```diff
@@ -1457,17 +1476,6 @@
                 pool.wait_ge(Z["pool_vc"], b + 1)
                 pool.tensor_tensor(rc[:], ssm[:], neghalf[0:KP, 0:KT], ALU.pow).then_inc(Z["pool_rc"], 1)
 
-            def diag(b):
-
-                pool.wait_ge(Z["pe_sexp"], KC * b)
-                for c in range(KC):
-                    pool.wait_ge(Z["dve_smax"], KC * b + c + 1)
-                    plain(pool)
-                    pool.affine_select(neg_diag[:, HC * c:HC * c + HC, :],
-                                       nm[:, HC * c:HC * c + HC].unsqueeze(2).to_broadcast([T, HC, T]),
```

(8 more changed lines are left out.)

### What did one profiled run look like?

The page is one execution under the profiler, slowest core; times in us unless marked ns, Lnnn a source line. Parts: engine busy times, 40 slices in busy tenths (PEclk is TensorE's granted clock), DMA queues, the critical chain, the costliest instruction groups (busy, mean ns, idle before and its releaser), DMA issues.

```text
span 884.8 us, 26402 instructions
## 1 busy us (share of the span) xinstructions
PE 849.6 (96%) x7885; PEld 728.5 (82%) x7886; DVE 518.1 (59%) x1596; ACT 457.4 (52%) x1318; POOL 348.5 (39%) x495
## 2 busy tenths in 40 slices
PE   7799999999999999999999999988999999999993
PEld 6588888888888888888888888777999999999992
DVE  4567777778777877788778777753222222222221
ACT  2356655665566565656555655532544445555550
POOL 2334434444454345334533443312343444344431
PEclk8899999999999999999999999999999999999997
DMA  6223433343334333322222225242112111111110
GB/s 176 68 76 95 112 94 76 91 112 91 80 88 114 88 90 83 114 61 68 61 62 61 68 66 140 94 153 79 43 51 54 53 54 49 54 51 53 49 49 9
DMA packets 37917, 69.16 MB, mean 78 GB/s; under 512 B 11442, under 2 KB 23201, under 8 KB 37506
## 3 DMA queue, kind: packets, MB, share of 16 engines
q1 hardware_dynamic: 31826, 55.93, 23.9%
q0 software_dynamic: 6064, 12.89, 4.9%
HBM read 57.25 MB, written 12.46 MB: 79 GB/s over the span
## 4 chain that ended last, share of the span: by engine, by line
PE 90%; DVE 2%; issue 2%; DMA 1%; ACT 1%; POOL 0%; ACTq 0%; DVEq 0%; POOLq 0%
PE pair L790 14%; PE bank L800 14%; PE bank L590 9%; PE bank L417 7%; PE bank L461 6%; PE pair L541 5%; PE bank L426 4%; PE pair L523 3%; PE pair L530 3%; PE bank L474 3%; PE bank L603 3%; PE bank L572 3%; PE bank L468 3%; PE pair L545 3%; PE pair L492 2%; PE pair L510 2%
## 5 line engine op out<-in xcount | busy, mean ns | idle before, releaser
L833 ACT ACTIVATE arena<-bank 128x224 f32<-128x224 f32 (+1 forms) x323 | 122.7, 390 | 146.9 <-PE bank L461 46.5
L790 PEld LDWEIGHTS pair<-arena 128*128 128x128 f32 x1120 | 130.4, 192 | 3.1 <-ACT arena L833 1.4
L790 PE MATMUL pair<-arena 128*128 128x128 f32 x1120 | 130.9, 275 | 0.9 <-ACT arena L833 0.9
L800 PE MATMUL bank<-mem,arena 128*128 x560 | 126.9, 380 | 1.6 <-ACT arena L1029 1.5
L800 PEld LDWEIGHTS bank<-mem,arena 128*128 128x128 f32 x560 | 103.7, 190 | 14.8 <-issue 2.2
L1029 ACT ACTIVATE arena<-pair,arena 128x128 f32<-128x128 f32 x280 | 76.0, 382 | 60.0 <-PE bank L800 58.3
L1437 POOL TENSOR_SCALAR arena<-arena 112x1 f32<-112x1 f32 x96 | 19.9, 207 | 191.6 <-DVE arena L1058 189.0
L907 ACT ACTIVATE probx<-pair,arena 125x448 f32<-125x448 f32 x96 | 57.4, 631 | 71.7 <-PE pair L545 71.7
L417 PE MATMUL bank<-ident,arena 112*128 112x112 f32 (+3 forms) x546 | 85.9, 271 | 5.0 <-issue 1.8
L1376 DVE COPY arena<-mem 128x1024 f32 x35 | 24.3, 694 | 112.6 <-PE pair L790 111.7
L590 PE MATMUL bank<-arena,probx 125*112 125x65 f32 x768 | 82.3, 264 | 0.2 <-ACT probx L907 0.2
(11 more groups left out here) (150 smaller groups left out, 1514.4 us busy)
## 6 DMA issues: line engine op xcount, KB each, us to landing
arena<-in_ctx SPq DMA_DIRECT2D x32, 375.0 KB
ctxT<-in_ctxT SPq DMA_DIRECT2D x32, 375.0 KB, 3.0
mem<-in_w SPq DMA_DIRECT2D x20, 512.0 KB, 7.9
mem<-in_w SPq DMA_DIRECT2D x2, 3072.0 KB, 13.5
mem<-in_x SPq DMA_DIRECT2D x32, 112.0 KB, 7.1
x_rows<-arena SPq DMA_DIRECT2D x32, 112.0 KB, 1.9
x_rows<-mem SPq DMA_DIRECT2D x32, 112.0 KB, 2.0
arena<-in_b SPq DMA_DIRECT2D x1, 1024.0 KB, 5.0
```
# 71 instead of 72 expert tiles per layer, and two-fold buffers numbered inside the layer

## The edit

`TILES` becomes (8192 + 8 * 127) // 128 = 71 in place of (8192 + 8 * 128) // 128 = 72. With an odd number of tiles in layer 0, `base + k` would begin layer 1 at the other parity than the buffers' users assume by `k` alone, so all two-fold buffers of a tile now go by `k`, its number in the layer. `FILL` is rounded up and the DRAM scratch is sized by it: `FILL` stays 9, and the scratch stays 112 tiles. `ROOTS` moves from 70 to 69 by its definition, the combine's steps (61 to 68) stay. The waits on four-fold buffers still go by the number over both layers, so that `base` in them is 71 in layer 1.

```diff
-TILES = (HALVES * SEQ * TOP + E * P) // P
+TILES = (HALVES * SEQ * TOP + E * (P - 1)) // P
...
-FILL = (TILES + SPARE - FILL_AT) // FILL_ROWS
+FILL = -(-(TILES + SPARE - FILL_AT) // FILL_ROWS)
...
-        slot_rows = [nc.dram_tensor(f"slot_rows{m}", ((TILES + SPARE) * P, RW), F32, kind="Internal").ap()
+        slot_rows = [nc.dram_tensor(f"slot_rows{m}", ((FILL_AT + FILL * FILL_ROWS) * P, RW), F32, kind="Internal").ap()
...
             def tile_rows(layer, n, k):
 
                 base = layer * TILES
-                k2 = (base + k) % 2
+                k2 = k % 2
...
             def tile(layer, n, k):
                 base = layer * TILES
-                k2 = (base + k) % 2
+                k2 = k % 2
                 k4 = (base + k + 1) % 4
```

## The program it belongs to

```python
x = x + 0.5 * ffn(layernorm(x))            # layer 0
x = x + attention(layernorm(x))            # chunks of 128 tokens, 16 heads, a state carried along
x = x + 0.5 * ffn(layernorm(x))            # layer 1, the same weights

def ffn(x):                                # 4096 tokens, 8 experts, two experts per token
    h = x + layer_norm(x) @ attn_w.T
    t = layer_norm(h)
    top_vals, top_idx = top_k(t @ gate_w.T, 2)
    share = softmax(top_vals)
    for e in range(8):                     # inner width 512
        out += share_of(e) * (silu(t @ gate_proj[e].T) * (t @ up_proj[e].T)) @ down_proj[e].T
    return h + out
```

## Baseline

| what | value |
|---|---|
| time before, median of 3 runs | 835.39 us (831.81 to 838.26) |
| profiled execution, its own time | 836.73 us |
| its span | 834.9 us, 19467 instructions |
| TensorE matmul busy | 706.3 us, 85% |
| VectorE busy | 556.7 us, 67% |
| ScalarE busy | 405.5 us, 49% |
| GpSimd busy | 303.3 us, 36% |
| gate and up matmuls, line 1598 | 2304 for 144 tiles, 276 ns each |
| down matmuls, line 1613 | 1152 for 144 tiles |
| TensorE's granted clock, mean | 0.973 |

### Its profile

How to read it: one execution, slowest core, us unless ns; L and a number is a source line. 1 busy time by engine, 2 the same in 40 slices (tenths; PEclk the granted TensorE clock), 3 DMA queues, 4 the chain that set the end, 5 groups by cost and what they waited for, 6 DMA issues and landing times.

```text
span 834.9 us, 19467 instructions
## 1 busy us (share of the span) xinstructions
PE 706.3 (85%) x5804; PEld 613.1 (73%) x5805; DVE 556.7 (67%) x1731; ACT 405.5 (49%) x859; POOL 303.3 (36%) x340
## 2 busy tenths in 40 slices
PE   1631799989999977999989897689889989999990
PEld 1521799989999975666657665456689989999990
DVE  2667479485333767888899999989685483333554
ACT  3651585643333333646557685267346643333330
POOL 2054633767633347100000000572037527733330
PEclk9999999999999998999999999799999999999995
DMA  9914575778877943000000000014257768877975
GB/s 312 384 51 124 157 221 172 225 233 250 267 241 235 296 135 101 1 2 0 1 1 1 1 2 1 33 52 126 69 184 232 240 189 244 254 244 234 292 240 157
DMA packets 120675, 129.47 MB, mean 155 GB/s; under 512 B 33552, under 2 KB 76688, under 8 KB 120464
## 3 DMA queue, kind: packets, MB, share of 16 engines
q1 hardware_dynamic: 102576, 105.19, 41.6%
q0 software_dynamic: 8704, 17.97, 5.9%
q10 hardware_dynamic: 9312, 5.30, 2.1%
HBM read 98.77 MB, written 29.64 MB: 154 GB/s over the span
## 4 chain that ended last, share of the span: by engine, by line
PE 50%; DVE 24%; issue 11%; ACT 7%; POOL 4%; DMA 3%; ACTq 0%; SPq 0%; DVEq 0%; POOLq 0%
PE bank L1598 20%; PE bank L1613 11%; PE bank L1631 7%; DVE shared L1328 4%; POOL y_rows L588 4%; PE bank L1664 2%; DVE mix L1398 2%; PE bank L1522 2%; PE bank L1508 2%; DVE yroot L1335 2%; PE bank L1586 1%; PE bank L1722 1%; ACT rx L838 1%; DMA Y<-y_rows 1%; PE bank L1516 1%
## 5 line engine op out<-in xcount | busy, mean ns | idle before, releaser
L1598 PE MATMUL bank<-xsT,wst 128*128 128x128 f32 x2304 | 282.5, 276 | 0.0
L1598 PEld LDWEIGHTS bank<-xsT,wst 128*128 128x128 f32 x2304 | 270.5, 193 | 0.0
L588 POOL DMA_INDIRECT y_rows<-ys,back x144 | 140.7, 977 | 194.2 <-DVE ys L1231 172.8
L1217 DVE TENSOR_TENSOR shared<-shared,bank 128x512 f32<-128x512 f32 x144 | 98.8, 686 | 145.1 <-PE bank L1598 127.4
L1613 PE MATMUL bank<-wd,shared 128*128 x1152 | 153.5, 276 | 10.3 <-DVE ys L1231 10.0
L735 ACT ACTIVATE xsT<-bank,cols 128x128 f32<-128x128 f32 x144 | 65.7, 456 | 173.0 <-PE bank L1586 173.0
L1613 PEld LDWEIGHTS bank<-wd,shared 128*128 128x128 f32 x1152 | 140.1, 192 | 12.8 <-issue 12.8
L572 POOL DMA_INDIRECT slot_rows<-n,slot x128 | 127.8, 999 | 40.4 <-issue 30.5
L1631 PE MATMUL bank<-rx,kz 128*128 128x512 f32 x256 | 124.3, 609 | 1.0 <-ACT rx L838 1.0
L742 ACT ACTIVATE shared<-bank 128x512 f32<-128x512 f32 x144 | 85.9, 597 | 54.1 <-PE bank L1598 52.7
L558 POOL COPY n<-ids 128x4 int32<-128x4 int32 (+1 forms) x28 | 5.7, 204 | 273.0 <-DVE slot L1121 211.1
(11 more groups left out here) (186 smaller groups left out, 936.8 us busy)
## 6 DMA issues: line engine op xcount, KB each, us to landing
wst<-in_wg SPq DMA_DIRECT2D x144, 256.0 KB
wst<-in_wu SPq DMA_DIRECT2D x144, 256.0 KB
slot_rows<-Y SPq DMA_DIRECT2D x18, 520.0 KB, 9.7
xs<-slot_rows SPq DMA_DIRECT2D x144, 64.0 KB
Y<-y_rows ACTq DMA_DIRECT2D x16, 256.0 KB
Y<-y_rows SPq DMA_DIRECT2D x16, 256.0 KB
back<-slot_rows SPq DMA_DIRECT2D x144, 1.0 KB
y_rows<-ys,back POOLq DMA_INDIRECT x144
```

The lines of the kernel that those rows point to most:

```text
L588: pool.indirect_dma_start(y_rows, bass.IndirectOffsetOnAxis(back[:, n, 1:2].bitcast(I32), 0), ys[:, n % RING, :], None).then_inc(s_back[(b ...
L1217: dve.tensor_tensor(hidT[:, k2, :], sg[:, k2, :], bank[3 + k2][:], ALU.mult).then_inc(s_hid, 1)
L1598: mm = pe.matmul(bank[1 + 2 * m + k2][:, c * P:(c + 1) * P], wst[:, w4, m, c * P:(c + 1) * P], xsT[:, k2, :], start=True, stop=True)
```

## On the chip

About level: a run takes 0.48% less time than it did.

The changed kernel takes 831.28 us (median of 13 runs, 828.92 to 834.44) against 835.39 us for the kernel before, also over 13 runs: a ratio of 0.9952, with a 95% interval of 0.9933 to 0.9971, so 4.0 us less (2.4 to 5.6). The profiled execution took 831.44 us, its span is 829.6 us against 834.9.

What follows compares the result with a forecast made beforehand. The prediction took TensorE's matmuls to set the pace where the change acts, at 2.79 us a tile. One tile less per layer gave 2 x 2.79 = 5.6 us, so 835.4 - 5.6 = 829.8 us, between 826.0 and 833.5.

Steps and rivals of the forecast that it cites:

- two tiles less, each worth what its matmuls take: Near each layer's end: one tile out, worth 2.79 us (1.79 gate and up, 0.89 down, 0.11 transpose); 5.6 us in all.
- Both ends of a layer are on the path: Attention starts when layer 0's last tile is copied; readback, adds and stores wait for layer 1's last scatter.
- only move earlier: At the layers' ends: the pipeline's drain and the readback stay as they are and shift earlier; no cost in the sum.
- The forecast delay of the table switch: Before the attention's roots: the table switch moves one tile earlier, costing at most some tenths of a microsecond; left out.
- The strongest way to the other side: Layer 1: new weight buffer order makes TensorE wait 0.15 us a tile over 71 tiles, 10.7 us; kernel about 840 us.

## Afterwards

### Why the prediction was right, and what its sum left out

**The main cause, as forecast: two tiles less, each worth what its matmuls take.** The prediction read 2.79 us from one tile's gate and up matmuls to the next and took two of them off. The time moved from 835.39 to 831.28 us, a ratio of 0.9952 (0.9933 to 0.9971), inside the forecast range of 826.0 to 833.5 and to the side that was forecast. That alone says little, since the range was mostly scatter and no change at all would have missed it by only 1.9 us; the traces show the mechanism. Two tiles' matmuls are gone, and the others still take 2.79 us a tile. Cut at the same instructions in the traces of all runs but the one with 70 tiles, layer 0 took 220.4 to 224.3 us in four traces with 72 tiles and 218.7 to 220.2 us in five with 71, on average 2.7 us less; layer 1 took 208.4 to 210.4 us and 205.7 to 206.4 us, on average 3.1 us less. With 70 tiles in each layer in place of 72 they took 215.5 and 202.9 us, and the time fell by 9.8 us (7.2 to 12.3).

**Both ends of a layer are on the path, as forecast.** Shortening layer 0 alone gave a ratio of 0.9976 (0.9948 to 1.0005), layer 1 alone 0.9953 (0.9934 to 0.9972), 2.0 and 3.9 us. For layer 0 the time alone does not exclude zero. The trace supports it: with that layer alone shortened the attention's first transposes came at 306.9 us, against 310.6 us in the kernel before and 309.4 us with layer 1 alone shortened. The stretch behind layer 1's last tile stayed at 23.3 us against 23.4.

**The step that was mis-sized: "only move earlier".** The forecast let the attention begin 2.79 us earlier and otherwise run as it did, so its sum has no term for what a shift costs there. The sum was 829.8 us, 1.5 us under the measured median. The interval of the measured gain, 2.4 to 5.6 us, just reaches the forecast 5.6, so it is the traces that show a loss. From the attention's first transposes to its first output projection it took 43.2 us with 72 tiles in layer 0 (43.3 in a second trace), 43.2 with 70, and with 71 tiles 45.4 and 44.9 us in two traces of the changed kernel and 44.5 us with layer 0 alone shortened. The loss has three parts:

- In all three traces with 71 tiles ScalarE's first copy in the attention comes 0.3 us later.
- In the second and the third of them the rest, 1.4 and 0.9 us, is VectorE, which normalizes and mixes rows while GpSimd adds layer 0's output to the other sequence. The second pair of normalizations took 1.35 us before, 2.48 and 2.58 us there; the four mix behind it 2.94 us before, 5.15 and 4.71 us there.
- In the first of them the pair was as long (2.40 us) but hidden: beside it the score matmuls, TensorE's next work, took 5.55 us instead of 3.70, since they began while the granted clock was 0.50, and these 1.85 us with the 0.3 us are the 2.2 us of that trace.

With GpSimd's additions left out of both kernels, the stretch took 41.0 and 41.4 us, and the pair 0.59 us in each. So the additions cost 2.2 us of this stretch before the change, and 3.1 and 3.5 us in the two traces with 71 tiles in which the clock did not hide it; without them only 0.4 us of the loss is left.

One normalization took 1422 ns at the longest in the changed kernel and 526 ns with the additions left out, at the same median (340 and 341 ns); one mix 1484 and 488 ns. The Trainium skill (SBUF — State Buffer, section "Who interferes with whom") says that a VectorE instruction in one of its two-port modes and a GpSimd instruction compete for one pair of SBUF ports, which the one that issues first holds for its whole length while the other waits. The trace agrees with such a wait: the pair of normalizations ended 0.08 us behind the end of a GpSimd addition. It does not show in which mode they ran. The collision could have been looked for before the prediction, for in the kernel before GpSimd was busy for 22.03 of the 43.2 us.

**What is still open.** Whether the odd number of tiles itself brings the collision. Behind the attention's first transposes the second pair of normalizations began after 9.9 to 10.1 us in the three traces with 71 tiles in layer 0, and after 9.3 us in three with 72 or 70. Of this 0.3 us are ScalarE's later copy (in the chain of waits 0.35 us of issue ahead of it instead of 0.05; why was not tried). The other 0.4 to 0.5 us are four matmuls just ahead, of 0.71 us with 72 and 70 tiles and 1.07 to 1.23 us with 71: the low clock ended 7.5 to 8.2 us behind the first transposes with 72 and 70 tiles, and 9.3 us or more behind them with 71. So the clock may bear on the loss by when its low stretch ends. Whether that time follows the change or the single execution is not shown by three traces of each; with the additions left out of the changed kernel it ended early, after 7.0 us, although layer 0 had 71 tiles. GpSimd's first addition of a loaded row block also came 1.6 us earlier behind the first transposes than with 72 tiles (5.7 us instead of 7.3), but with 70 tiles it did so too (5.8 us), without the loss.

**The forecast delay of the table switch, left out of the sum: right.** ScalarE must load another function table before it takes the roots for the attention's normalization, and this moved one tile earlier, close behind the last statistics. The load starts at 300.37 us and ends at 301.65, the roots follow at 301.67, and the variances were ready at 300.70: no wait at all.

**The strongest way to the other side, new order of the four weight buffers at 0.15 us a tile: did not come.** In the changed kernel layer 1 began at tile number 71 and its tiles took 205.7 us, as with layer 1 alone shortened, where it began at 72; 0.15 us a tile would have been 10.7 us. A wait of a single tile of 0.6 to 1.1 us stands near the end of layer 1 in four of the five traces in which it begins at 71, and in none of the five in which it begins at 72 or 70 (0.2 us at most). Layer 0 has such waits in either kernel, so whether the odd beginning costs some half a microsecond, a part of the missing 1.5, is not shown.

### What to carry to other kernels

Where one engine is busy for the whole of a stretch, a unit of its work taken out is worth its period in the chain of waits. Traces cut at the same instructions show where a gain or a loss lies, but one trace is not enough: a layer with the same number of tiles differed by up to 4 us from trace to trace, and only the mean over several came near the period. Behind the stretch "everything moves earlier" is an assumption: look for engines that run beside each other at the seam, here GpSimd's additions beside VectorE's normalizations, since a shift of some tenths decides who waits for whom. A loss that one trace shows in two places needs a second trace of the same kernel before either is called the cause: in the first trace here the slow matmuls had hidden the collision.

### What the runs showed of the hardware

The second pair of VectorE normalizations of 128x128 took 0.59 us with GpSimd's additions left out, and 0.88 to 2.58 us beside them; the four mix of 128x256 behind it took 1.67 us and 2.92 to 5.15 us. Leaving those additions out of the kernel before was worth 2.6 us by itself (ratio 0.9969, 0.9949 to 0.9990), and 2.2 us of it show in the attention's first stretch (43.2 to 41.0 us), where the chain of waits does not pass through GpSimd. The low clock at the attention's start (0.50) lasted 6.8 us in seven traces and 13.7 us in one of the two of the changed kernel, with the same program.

_ _ _ _ _

Exercise directions
The answer must consist of every line in the records above that contains the word "Internal".

Written solution
-        slot_rows = [nc.dram_tensor(f"slot_rows{m}", ((TILES + SPARE) * P, RW), F32, kind="Internal").ap()
+        slot_rows = [nc.dram_tensor(f"slot_rows{m}", ((FILL_AT + FILL * FILL_ROWS) * P, RW), F32, kind="Internal").ap()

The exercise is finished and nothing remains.